'''
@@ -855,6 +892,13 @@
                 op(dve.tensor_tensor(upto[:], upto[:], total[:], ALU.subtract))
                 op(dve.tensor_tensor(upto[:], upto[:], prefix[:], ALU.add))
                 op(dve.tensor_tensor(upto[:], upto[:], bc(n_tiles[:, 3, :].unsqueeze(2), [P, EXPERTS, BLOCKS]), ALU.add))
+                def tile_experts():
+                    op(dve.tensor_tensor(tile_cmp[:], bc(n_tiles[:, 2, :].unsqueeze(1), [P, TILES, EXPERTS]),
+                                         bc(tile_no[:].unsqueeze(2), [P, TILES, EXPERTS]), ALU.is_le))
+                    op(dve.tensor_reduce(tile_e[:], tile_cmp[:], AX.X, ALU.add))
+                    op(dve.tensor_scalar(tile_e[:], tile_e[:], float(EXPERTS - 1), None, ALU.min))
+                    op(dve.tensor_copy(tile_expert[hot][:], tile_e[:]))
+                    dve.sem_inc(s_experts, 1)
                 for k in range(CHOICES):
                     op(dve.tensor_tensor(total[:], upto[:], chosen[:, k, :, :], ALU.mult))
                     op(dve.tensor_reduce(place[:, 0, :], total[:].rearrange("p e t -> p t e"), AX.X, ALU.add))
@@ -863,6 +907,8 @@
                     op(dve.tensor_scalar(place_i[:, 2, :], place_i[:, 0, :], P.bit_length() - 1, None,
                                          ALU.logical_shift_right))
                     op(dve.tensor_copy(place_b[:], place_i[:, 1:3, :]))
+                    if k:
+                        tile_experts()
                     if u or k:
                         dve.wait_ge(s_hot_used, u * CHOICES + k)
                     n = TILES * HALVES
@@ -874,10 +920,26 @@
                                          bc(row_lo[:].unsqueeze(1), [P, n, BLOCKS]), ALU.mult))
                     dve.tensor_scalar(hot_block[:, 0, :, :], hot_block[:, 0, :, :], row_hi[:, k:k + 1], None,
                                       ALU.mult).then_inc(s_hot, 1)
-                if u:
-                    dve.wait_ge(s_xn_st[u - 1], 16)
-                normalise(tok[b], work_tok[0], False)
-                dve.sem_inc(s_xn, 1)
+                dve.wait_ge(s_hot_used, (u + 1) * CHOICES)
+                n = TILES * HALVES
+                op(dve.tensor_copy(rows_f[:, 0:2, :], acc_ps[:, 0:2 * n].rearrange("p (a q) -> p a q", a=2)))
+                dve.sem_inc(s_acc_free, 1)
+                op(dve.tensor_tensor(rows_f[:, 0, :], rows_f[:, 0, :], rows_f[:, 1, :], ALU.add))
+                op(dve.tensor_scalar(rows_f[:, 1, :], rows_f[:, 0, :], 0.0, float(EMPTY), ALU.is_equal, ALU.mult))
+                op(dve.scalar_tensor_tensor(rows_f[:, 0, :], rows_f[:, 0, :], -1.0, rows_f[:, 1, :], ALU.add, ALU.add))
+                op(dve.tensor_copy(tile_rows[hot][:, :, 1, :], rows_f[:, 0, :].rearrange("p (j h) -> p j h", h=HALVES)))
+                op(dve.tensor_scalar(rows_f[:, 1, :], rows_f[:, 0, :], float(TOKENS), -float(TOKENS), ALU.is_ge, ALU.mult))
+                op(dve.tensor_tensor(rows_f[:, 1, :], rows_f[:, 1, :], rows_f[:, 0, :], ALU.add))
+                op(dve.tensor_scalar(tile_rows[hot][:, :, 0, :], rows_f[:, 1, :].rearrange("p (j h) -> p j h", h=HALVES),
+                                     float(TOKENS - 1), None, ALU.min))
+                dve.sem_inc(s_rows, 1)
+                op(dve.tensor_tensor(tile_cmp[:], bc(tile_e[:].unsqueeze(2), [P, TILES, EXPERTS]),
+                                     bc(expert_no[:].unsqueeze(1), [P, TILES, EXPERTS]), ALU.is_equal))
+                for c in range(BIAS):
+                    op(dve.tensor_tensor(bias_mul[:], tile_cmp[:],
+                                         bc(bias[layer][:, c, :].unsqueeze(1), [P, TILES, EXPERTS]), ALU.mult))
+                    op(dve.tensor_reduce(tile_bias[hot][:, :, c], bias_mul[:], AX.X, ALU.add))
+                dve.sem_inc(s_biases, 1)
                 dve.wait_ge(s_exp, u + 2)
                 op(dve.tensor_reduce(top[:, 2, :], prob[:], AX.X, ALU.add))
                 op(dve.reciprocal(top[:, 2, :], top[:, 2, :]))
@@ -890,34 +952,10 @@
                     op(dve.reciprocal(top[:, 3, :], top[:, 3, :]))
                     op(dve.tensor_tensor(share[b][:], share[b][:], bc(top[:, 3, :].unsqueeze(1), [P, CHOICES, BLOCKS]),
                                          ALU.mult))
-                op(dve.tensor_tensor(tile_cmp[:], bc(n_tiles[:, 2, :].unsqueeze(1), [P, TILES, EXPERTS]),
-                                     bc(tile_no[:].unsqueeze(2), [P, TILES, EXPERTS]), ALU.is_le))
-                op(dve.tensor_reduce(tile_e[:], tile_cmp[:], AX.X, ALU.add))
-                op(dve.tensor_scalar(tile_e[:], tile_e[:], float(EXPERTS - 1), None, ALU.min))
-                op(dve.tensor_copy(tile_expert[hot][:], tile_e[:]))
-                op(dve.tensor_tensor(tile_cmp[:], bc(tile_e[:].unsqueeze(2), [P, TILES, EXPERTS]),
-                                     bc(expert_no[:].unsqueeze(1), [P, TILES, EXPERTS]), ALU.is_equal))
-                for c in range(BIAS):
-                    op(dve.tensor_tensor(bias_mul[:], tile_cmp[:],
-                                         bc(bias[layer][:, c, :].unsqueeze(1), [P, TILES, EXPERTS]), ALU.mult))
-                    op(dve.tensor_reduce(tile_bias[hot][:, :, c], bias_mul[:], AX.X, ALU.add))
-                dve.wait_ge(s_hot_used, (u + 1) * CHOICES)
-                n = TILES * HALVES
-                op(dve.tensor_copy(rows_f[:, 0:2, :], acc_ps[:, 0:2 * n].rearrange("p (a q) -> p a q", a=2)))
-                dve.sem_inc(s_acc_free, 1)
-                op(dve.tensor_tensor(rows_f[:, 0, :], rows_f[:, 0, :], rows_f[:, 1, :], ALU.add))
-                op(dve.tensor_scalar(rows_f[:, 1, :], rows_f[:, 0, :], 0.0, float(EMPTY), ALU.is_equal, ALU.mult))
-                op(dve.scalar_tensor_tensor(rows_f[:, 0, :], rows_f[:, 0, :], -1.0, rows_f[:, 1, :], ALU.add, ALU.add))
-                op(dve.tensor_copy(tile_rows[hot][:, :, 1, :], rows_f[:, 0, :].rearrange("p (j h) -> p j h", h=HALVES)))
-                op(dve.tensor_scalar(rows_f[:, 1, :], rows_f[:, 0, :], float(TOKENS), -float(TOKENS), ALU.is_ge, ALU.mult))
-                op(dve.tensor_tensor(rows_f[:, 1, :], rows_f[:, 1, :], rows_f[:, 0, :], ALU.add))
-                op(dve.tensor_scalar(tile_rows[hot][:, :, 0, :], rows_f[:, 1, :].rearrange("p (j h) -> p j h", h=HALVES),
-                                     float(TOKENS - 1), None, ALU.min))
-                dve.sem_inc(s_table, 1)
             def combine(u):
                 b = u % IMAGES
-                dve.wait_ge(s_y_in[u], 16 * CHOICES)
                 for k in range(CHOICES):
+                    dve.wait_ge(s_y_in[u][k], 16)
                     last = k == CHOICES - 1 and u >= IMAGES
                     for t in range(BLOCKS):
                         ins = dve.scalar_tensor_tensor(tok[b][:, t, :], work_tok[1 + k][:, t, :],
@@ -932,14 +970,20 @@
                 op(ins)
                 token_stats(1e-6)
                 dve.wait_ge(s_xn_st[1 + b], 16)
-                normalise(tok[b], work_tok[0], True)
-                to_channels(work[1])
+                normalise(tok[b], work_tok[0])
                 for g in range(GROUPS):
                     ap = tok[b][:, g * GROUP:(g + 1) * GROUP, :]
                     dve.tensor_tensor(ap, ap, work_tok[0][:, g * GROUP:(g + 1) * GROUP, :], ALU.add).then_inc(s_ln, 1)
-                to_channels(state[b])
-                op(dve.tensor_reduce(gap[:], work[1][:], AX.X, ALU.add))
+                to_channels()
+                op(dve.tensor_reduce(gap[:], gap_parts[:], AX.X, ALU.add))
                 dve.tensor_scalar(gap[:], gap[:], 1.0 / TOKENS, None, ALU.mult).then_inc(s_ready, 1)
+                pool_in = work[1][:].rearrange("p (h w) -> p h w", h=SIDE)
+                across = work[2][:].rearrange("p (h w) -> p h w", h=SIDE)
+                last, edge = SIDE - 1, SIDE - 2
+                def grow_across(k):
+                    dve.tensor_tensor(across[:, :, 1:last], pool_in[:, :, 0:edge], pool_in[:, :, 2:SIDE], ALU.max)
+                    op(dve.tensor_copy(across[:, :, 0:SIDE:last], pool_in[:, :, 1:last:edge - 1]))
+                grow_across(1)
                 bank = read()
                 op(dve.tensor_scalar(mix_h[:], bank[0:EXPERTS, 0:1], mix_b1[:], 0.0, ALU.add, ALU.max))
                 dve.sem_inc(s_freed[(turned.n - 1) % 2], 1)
'''
For the material above, state the number of lines that include the word "layer". Leave out everything else.

> Solution below
2